Adelia had witnessed her Salerno aunt near to collapse from the worry of placing highborn guests at table in an order that would not mortally offend one or the other. Theoretically, the rules were clear: a prince to equal an archbishop, bishop to an earl, baron in fief before a visiting baron, and so on down the line. But suppose a legate, equal to a visiting baron, was papal-where did he sit? What if the archbishop had crossed the prince, as was so often the case? Or vice versa? Which was even more frequent. Fisticuffs, feuds could result from the unintended insult. And the poor host always to blame.

It was a matter that had exercised even Gyltha, whose vicarious honor was involved, and who had also been called to Grantchester for the night to do interesting things with eels in its kitchens. “I’ll be a-watching, and if Sir Joscelin do put any of you below the salt, that’s the last barrel of eels he do get from me.”

As she entered, Adelia glimpsed Gyltha’s head poking out anxiously from behind a door.

She could sense tension, see eyes glancing left and right as Sir Joscelin’s marshal ushered the guests to their places. The lower pecking orders, particularly self-made men whose ambition outran their birth, were as sensitive as the high, perhaps more so.

Ulf had already done some scouting. “He’s up here, and you’re down there,” he said, jerking a thumb back and forth between Adelia and Mansur. He adopted the slow, careful baby talk he always used to Mansur. “You. Sitty. Here.”

Sir Joscelin had been generous, Adelia thought, relieved for Gyltha’s sake-and also for her own; Mansur was touchy about his dignity, and, decoration or not, he had a dagger in his belt. While he hadn’t been put at the top table with the host and hostess, prior, sheriff, et cetera, nor could he expect to be, he was quite near it on one of the long trestles that ran the length of the great hall.
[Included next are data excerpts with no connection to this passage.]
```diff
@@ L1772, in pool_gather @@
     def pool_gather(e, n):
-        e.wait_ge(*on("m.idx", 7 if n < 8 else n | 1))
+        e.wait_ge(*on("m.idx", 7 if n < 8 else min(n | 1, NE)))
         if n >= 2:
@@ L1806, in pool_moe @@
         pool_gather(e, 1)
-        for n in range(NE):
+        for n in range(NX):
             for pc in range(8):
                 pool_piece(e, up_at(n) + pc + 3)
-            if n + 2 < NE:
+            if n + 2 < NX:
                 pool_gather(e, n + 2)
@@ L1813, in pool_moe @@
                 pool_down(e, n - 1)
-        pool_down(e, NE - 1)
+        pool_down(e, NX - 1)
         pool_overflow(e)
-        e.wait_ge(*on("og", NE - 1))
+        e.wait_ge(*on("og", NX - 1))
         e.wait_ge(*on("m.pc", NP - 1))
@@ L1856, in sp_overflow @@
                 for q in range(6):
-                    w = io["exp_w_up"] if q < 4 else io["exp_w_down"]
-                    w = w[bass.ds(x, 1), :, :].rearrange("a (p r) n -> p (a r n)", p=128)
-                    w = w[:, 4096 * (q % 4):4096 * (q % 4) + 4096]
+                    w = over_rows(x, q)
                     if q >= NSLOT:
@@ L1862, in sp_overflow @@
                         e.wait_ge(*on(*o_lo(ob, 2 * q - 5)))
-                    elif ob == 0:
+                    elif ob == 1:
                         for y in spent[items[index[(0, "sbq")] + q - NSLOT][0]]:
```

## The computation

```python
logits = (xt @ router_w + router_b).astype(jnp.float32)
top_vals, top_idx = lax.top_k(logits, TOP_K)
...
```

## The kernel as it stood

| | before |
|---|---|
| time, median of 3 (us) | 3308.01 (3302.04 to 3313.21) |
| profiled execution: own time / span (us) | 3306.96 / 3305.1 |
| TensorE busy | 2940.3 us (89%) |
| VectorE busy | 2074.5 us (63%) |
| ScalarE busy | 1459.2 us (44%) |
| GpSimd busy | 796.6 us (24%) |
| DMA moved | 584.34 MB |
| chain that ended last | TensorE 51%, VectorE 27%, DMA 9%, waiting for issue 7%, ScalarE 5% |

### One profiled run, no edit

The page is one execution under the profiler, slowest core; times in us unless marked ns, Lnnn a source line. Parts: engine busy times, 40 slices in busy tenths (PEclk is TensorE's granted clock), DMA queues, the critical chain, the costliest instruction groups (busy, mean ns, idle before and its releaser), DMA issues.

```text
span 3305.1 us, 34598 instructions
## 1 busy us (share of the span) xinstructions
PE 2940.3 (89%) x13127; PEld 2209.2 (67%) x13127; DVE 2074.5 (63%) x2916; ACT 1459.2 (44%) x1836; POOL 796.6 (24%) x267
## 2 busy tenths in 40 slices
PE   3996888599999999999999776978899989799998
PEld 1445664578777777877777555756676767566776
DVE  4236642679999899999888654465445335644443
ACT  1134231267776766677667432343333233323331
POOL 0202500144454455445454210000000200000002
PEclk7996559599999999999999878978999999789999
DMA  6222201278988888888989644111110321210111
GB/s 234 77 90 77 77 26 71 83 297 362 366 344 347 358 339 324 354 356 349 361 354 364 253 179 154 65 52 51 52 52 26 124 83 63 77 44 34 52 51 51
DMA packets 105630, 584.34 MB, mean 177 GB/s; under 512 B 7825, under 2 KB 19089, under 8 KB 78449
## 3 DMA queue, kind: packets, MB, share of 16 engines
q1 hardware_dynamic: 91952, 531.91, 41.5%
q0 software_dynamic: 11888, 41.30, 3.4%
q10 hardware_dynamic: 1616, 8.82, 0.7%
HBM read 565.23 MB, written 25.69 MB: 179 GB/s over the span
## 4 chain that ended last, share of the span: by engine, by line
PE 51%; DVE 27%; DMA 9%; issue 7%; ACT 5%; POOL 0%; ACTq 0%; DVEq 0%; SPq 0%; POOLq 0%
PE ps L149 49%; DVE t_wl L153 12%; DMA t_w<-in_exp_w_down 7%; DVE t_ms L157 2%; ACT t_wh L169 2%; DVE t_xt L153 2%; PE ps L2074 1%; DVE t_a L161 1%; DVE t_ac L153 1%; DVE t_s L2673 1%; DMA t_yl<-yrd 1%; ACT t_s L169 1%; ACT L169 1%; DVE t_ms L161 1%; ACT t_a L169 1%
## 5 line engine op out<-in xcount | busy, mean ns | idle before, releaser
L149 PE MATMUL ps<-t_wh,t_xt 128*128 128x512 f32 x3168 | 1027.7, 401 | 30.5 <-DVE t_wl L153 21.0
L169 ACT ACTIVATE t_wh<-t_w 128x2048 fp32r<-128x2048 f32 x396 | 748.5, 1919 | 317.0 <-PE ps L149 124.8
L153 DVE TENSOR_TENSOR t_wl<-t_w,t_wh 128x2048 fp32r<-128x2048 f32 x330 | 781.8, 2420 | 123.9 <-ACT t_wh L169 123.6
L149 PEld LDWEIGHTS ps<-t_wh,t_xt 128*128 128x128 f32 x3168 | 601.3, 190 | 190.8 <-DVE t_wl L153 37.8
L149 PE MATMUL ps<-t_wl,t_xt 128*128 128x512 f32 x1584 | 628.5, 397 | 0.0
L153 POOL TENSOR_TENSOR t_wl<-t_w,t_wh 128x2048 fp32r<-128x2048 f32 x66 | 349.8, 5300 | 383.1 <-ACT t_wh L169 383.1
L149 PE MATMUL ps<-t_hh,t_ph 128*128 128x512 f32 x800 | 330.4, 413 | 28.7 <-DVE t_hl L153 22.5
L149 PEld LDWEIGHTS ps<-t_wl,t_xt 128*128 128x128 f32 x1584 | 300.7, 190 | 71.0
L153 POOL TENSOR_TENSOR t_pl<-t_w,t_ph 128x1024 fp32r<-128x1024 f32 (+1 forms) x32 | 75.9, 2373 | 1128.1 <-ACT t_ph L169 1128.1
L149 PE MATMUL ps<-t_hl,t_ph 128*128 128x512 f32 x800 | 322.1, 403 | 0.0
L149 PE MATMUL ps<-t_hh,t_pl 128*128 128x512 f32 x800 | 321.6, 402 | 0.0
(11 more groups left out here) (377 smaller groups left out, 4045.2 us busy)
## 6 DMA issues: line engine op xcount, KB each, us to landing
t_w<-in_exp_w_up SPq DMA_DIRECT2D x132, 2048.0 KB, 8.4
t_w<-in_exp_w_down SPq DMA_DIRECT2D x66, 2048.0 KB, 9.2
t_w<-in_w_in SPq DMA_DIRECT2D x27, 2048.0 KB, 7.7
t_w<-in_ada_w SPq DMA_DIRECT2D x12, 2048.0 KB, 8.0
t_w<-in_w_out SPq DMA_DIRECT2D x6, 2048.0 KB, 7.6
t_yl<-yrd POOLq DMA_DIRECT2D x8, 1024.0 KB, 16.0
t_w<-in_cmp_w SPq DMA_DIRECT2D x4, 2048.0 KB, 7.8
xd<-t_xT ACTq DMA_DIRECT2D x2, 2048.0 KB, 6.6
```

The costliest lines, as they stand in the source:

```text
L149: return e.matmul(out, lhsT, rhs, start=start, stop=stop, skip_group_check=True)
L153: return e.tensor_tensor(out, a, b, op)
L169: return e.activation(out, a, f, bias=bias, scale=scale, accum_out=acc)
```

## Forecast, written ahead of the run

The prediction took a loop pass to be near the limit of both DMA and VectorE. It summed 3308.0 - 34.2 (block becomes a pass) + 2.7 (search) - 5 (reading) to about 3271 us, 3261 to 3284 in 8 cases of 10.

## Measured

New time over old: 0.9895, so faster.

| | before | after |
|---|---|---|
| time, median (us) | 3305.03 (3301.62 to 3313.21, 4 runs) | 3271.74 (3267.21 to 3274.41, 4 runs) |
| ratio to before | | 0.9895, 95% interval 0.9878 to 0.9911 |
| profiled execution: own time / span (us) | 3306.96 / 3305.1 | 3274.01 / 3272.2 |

The lovely young nun who had allowed Adelia to look at Little Saint Peter’s bones was on his left. Less happily, Roger of Acton had been placed opposite him.

Positioning the tax collector must have called for considerable reflection, she thought. Unpopular in his calling, but nevertheless the king’s man and, at the moment, the sheriff’s right hand. Sir Joscelin had opted for safety as far as Sir Rowley Picot was concerned. He was next to the sheriff’s wife, making her laugh.

As ostensibly a mere female potion-mixing doctor’s attendant, and foreign at that, Adelia found herself on another of the trestles in the body of the hall toward its lower end-though several positions above the ornate salt cellar that marked the division between guests and those serfs who were present to fulfill Christ’s command that the poor be fed. The even poorer were gathered in the courtyard round a brazier, waiting for the scraps.

She was joined on her right by the huntsman, Hugh, his face as impassive as ever, though he bowed to her courteously enough. So did an elderly little man she did not know who took his place on her left.

She was unhappy to see that Brother Gilbert had been placed directly across from her. So was he.

Trenchers were brought round, and there was covert slapping by parents of their young people’s hands as they reached to break off a piece, for there was much to happen before the bread could have food put upon it. Sir Joscelin must declare his fealty for his liege, Prioress Joan, which he did on one knee and with a presentation of his rent, six milk-white doves in a gilt cage.